■数学の天才

 フィンリーさんは子どものころから数学にたけ、高校ではオールAの成績を収めた。化学方程式の暗算コンテストで賞を取ったこともある。

 人間コンピューターとしてのキャリアを開始したのは、海軍と協力関係にあった「コンベアー(Convair)」社。今はなき航空宇宙会社だ。当初は、秘書として応募したものの試験に落ちてしまったのだという。

 当時、すべての計算が手で行われていたわけではなく、人間コンピューターの女性たちは電動機械式計算機「フリーデン(Friden)」を使っていた。
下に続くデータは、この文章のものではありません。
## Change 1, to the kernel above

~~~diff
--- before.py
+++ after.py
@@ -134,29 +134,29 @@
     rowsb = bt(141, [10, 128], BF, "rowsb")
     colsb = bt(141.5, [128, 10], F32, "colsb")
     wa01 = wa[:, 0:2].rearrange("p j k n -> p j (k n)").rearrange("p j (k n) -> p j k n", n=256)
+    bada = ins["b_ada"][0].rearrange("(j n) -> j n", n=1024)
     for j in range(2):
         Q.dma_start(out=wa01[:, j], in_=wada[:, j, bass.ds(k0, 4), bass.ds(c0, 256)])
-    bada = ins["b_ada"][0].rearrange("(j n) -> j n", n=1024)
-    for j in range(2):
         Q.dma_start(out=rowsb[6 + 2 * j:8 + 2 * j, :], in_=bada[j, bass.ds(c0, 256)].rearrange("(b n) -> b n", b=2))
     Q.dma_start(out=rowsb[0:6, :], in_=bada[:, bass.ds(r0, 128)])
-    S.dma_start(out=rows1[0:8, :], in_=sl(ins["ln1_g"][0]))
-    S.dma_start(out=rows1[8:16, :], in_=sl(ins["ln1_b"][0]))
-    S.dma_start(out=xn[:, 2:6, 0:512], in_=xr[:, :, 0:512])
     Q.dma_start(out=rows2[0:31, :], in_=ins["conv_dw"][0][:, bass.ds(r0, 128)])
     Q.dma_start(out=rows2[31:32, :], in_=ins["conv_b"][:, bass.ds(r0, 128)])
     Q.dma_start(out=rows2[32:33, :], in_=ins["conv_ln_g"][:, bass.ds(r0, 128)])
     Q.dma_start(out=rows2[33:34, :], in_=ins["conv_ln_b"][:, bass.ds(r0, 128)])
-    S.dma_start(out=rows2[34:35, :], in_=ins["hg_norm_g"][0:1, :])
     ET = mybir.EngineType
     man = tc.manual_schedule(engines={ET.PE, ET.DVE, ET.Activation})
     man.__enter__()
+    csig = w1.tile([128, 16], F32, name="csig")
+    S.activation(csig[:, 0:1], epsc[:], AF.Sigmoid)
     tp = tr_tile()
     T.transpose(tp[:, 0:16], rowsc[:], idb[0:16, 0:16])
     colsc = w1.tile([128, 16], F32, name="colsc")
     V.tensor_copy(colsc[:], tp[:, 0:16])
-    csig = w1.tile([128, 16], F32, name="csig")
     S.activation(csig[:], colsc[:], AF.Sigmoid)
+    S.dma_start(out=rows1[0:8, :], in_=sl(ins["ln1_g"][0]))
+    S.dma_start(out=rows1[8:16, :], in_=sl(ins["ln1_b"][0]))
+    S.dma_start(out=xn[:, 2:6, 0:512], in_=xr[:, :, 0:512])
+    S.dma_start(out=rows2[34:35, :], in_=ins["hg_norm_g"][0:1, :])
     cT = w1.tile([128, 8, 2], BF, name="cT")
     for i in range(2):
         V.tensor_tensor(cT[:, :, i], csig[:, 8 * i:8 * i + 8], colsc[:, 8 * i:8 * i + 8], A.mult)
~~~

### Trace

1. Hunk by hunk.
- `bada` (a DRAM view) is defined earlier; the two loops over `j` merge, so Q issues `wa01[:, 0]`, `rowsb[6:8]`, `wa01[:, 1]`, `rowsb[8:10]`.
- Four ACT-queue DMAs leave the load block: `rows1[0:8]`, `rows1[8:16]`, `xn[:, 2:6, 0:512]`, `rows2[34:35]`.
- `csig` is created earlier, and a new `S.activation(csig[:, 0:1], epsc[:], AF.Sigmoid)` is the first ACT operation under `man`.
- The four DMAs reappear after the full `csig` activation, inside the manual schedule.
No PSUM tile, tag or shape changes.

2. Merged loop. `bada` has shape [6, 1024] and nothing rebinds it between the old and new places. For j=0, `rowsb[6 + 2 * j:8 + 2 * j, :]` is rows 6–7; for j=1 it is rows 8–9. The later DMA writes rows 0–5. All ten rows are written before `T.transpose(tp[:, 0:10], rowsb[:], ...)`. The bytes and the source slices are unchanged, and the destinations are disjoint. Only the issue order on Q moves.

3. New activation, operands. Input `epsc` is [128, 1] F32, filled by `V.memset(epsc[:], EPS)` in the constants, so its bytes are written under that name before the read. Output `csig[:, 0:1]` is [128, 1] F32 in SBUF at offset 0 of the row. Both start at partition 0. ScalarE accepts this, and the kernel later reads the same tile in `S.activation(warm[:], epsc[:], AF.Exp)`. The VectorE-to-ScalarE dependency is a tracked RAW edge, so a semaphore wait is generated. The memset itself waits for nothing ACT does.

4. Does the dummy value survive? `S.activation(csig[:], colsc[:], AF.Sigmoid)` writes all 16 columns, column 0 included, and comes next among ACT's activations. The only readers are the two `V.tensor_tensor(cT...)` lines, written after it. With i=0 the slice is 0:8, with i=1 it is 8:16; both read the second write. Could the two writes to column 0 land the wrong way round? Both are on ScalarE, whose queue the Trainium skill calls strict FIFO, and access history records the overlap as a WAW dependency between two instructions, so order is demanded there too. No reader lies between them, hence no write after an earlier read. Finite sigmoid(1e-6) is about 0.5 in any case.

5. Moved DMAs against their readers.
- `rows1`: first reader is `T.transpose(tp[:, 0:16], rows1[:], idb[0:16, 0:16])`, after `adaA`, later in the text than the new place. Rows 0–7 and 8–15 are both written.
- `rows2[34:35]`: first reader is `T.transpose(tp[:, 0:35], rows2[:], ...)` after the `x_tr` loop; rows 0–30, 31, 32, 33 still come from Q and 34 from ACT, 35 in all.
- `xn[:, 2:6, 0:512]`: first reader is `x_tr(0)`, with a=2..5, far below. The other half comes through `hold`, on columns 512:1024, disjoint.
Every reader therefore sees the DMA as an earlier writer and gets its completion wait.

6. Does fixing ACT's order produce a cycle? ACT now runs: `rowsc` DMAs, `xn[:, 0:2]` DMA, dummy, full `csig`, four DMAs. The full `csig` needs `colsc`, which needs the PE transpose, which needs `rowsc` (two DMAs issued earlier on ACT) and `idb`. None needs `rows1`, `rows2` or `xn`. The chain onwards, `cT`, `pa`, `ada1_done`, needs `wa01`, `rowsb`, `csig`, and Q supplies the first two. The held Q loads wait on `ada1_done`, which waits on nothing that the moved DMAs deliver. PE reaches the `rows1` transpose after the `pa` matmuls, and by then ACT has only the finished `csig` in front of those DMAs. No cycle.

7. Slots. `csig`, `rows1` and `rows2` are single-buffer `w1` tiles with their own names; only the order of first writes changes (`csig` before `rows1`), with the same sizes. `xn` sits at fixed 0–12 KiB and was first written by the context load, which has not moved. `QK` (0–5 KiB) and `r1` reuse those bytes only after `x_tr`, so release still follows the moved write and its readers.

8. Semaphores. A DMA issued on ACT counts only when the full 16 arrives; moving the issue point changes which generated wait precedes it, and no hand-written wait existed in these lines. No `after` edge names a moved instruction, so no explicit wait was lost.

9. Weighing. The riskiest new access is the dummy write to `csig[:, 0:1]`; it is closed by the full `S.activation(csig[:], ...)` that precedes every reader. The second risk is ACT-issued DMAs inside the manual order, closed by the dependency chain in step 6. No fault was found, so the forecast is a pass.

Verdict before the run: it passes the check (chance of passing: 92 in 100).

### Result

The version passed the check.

だが、フリーデンは基礎的な演算しかできず、仕事で必要となる高度な微積分や幾何の計算はできなかった。

 フィンリーさんは結婚後、職場から離れた場所に引っ越したが、車を長時間運転して通勤することを強いられるようになった。そこで、夫からJPLに行ってみたらどうかとの提案があった。夫のピーター氏は、JPLを創設したカリフォルニア工科大学(Caltech)を卒業していたのだ。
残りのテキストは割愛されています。